С тех пор арасговцы участвовали во всех совещаниях, которые созывались по первому пятилетнему плану. Владимиру Сомову не раз приходилось в присутствии Сталина делать доклады, и эти доклады неизменно одобрялись и после некоторой доброжелательной критики с его стороны бывали опубликованы.
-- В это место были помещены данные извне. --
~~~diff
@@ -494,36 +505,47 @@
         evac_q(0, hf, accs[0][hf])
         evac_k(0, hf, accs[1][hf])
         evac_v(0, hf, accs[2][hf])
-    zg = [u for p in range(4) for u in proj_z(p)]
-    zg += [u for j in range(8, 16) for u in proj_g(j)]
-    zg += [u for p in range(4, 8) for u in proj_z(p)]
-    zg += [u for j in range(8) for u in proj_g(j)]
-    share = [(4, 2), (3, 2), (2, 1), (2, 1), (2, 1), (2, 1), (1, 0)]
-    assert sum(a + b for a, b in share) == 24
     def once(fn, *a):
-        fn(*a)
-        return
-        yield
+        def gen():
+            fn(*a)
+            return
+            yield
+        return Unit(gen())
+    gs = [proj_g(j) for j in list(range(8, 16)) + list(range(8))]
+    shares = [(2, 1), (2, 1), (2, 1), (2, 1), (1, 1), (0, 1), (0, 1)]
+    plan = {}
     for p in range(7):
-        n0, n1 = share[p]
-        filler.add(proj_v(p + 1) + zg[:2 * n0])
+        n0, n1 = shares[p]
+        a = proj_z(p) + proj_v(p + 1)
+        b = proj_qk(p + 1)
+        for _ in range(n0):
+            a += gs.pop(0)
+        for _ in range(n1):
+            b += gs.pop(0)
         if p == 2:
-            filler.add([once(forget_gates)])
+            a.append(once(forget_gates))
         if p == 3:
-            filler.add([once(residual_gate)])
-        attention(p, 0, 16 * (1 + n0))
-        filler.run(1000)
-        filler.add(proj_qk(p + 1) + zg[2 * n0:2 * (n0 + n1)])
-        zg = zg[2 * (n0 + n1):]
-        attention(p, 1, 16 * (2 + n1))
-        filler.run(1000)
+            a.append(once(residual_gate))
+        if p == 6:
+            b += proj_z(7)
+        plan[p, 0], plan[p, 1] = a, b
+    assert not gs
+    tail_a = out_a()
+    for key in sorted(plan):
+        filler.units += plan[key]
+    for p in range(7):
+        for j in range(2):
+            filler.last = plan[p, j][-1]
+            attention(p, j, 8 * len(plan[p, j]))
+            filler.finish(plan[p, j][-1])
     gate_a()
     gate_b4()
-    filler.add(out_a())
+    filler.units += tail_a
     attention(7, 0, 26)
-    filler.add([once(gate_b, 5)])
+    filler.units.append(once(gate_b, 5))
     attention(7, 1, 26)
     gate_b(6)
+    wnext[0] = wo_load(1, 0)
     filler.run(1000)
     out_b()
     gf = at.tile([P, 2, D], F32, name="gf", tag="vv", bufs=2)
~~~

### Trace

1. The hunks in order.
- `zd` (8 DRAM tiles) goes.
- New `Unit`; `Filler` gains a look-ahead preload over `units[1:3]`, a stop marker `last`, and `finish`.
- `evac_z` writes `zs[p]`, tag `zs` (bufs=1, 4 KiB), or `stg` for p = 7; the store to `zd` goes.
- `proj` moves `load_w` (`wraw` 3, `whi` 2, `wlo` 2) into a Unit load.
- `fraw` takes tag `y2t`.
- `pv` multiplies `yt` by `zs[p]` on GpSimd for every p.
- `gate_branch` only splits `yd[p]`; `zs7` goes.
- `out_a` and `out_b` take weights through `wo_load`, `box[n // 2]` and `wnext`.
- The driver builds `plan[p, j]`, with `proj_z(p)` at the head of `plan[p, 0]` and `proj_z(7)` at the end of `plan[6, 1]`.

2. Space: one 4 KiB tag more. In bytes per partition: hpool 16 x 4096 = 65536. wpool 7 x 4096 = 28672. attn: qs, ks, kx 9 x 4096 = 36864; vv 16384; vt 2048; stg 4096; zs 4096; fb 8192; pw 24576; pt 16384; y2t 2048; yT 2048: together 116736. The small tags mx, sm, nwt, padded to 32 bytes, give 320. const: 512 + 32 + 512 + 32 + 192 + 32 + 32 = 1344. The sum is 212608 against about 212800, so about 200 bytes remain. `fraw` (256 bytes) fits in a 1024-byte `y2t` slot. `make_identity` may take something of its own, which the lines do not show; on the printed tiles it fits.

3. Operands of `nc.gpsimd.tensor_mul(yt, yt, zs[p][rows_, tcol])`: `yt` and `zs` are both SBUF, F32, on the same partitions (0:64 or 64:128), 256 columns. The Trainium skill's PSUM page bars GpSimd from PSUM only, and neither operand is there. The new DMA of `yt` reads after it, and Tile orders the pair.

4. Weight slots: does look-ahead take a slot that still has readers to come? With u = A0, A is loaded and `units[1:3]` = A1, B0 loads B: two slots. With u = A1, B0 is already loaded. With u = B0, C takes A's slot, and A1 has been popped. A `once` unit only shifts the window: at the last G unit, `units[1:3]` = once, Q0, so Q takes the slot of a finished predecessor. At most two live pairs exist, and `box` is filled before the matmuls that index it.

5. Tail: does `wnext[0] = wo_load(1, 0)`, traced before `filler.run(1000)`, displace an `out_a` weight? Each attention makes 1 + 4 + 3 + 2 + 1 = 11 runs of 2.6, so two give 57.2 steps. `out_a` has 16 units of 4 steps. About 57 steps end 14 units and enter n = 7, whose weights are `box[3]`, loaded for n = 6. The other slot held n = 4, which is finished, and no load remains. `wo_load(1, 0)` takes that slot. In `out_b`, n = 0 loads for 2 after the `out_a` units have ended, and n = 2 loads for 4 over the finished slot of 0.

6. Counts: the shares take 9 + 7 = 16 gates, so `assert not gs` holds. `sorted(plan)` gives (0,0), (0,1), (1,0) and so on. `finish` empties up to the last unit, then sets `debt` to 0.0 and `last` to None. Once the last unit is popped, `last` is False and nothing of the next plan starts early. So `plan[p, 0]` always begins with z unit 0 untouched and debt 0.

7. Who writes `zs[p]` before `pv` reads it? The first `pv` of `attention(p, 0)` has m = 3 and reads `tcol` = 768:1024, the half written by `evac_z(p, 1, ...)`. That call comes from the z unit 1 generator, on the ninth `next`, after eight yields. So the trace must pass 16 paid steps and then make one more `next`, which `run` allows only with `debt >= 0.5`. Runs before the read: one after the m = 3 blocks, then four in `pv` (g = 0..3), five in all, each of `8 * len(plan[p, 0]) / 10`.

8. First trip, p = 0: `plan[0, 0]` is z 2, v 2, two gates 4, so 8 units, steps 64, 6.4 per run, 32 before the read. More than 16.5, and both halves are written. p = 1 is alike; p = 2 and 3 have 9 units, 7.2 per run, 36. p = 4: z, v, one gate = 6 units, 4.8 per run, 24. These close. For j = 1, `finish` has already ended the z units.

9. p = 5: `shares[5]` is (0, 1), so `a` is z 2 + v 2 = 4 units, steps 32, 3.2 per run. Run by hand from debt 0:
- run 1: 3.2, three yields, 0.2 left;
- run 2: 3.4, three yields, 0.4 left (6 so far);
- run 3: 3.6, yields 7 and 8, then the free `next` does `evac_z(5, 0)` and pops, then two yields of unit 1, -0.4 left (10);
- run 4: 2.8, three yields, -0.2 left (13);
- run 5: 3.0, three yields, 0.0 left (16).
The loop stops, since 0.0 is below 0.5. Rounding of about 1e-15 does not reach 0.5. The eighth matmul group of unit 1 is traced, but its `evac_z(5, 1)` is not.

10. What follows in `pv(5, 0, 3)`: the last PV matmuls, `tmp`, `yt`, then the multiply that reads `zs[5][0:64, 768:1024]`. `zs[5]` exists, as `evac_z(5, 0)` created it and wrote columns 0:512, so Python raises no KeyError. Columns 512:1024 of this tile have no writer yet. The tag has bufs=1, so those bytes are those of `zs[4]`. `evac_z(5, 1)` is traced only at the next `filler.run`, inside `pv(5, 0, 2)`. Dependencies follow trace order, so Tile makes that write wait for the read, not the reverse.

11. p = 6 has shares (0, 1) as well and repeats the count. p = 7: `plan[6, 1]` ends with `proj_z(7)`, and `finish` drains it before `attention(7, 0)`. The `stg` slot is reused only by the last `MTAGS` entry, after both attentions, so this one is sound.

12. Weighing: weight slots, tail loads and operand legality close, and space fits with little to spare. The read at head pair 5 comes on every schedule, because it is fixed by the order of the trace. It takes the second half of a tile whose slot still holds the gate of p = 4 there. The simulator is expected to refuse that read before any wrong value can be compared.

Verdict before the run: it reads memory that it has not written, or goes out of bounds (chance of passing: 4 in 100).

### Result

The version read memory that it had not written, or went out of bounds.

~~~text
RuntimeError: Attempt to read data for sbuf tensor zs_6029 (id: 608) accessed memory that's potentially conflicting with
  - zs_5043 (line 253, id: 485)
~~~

Все это время Сомов не переставал учиться. Он начинал как художник, и начинал не плохо. Но потом разочаровался, — не в живописи, нет, а в своих способностях. «При перспективе развития цветной фотографии нельзя просто копировать природу, в этом деле цветная фотография имеет все возможности побить художника, ограничивающегося копированием натуры. Художнику нужно ставить перед собой такие задачи, которые находятся вне возможностей цветной фотографии. А я таких задач ставить себе не могу, таланта не хватает!» — говорил Владимир Сомов. И он, еще за год до встречи с Анатолием Аравским, поступил в Архитектурный институт. Но эта встреча открыла перед Сомовым неслыханные возможности применения своей молодой энергии. Имена Сомова и Аравского стали известны всем, кто только занимался в Советской стране архитектурой и градостроительством. Но Аравский ограничивался по преимуществу публичными выступлениями, в которых он или разоблачал врагов «на архитектурном участке идеологического фронта», или произносил имевшие абстрактный характер декларации. А Владимир Сомов с охотой выезжал на новостройки. Утопая в грязи и пыли, с волнением проходил он по улицам возникающих при новостройках городов. Он обобщал положительный опыт градостроительства и отмечал ошибки и недостатки. Так родилась тема его диссертации. Первый из молодых архитекторов-градостроителей он получил ученую степень и на основе своей диссертации написал докладную записку в ЦК и Совнарком, в которой доказывал, что в деле строительства новых городов следует отказаться от торопливости, от «барачного» стиля, как он иронически именовал строения временного типа. Он настаивал на том, чтобы в основе проектов строительства новых городов предусматривались все коммунальные удобства, что сначала необходимо заложить подземное хозяйство будущего города — водопровод, канализацию, электросеть, телефон, а потом воздвигать жилые здания.